[Opening Given entries section]

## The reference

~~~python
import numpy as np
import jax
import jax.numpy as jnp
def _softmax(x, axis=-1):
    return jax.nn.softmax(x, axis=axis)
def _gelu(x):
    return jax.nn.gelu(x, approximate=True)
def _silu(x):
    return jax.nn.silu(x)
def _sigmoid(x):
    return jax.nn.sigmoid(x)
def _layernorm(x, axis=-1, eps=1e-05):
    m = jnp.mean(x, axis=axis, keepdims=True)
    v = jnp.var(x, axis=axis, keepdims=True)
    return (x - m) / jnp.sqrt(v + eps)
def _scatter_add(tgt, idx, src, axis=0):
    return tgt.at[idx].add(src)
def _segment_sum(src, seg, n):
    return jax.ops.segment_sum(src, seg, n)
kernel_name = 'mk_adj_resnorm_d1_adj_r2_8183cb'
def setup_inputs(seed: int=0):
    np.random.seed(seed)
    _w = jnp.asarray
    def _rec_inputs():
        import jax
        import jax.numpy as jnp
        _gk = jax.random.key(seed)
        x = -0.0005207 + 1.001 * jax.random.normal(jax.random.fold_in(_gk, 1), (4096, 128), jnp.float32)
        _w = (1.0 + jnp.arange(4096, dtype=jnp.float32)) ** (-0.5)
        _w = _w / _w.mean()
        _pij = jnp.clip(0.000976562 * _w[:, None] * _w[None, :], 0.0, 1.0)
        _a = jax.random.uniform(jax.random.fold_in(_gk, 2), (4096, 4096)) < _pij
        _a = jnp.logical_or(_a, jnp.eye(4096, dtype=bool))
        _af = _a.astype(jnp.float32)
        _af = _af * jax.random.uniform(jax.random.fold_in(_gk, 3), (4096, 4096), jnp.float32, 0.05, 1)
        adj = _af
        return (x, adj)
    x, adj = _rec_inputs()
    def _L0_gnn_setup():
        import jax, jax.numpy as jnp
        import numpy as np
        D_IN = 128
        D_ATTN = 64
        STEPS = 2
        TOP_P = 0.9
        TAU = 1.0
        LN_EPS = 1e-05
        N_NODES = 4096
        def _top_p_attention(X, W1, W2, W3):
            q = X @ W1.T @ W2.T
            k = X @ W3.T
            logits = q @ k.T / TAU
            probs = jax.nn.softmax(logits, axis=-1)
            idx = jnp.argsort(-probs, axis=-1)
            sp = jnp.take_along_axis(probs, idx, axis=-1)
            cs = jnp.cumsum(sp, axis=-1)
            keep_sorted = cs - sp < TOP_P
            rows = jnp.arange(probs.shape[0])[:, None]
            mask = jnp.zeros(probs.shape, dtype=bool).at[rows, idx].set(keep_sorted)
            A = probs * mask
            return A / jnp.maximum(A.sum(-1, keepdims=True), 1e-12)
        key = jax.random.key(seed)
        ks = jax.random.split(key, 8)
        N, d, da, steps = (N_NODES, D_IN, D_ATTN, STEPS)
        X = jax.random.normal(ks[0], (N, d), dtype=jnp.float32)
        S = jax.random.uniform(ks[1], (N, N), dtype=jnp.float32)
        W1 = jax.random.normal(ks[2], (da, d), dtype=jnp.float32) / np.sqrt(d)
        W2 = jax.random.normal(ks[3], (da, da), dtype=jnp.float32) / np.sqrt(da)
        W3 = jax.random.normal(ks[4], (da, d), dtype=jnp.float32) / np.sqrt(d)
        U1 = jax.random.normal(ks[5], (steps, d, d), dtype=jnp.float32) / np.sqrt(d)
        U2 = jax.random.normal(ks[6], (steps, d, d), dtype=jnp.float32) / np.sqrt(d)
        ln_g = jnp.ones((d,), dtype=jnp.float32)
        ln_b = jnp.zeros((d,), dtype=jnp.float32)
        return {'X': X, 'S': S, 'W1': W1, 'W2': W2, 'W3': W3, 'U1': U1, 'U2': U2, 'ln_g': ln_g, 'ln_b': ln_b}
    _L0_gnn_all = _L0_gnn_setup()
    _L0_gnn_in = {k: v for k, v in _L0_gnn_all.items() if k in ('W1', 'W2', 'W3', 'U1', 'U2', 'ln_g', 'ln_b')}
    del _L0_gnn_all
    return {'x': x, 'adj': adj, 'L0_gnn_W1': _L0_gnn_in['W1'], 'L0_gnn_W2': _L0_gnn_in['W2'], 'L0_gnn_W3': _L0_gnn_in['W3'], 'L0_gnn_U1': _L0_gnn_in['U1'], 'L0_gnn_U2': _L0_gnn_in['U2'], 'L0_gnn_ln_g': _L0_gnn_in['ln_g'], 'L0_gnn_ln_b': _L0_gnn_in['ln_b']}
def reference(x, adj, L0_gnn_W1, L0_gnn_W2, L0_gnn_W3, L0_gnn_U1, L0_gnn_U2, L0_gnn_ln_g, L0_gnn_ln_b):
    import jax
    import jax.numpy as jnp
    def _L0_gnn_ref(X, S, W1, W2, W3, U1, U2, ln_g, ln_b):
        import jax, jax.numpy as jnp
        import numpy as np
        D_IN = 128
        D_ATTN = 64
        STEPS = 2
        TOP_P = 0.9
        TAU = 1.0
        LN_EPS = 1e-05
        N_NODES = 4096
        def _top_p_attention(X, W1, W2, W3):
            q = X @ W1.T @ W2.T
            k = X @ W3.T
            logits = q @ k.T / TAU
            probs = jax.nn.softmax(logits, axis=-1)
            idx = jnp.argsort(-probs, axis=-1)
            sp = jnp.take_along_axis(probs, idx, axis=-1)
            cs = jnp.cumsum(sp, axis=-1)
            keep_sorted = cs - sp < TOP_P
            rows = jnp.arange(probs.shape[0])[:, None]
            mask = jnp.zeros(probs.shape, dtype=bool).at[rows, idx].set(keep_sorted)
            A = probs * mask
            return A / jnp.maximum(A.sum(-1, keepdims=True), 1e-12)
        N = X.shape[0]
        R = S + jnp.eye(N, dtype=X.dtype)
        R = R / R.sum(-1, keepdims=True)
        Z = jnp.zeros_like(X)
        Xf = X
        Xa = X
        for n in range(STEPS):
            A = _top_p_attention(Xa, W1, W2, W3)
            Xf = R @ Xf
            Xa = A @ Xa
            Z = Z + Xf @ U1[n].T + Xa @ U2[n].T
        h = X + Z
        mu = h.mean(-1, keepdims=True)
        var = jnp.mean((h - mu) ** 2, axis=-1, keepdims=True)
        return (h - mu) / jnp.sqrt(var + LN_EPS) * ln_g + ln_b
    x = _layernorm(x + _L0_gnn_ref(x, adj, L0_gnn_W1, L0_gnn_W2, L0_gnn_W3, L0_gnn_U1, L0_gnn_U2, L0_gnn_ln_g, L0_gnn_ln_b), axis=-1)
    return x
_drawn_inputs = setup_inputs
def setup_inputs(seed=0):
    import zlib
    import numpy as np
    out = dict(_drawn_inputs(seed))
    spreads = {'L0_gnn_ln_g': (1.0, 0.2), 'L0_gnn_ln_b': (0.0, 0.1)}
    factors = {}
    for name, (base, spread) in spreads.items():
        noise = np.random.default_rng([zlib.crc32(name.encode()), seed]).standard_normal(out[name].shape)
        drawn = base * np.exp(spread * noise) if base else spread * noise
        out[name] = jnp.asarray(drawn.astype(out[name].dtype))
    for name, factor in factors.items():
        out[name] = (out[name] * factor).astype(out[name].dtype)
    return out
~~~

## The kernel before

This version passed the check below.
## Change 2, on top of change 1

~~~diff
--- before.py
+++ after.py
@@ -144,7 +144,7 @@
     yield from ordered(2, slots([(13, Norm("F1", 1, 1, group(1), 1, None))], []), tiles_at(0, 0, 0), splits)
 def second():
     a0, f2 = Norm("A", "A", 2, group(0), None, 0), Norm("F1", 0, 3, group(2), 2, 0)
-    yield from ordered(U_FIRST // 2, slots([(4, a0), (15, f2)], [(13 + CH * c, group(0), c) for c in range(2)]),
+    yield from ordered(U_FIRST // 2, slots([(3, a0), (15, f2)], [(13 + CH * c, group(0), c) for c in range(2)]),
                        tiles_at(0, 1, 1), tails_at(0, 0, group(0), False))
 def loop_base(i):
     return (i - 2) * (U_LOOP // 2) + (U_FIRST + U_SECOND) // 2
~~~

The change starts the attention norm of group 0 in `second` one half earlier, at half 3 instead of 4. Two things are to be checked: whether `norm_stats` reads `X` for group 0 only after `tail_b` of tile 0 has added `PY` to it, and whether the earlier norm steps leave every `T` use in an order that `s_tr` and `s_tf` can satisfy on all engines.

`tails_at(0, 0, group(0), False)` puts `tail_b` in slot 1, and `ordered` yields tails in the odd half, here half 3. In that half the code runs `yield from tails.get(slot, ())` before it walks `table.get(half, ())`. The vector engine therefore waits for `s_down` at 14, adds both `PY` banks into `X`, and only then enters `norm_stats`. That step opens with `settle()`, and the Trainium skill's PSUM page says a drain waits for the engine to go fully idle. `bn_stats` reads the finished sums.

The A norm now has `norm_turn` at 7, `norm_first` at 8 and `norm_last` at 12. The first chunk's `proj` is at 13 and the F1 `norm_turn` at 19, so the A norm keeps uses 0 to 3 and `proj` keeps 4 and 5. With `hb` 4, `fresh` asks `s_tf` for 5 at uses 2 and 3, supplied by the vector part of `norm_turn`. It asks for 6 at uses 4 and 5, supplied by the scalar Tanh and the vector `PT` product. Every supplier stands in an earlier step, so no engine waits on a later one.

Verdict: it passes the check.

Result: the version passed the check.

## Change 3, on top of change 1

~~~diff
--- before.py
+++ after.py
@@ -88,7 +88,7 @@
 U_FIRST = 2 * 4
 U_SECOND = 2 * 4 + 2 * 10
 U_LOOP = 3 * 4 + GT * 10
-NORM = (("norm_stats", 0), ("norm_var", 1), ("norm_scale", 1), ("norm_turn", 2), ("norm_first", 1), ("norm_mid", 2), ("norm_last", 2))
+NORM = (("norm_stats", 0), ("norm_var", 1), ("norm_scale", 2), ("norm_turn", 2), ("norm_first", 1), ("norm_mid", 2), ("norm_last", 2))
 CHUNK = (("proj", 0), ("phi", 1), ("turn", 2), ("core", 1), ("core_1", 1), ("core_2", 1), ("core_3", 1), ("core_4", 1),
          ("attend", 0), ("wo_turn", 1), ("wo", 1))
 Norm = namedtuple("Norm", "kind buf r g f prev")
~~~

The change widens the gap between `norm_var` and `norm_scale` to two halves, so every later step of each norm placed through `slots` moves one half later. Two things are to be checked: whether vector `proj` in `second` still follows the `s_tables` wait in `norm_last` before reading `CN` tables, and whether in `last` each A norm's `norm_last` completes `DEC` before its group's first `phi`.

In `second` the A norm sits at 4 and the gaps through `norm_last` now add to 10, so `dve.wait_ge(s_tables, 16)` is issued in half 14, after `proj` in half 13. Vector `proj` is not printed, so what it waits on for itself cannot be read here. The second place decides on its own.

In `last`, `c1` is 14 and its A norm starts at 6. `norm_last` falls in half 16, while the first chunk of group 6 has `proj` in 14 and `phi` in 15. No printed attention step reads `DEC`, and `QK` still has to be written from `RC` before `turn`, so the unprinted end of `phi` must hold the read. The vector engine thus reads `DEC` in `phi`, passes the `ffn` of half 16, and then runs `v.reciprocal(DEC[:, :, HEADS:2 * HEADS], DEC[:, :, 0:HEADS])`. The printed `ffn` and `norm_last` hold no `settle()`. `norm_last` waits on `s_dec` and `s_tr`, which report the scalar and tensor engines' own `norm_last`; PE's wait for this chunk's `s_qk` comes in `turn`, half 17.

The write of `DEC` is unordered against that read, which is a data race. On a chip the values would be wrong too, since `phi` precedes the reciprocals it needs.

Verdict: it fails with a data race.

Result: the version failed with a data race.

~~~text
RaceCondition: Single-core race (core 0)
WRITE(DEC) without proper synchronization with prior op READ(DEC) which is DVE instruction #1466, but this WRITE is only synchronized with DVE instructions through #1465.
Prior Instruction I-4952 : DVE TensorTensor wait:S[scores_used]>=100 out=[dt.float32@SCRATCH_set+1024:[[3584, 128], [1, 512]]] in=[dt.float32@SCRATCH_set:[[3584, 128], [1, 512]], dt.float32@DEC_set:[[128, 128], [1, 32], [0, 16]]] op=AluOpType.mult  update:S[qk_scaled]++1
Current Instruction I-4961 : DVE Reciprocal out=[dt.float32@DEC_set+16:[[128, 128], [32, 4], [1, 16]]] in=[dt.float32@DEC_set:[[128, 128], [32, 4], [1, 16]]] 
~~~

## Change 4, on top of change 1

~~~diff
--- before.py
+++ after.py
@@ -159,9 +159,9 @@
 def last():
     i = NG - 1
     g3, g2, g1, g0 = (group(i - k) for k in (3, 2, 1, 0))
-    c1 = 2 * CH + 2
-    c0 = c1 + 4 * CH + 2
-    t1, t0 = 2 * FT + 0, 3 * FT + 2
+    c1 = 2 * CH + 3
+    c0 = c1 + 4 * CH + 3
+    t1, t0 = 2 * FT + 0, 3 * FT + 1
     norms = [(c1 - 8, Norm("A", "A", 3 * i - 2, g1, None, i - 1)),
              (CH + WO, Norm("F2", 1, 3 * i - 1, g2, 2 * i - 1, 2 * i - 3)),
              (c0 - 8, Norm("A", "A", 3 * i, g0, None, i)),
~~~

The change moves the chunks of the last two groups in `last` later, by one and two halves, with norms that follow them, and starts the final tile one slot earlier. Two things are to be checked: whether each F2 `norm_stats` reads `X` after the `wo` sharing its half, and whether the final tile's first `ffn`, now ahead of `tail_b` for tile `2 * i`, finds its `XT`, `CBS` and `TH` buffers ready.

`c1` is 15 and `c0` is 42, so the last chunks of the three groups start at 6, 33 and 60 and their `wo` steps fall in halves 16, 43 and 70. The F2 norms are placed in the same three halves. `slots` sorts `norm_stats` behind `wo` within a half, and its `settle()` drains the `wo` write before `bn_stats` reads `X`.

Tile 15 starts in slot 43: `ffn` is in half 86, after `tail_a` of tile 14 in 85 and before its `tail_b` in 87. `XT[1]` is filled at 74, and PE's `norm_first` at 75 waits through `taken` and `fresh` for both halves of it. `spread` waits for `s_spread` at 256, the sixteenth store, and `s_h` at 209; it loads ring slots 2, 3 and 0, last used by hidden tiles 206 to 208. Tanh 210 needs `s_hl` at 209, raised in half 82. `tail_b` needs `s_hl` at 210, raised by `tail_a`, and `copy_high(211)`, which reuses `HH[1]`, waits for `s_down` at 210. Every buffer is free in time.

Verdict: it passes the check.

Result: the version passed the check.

[Closing Given entries section]

Check each line of the records for the word "change", and show the lines that contain it.

_Task answer_:
## Change 2, on top of change 1
The change starts the attention norm of group 0 in `second` one half earlier, at half 3 instead of 4. Two things are to be checked: whether `norm_stats` reads `X` for group 0 only after `tail_b` of tile 0 has added `PY` to it, and whether the earlier norm steps leave every `T` use in an order that `s_tr` and `s_tf` can satisfy on all engines.
## Change 3, on top of change 1
The change widens the gap between `norm_var` and `norm_scale` to two halves, so every later step of each norm placed through `slots` moves one half later. Two things are to be checked: whether vector `proj` in `second` still follows the `s_tables` wait in `norm_last` before reading `CN` tables, and whether in `last` each A norm's `norm_last` completes `DEC` before its group's first `phi`.
## Change 4, on top of change 1
The change moves the chunks of the last two groups in `last` later, by one and two halves, with norms that follow them, and starts the final tile one slot earlier. Two things are to be checked: whether each F2 `norm_stats` reads `X` after the `wo` sharing its half, and whether the final tile's first `ffn`, now ahead of `tail_b` for tile `2 * i`, finds its `XT`, `CBS` and `TH` buffers ready.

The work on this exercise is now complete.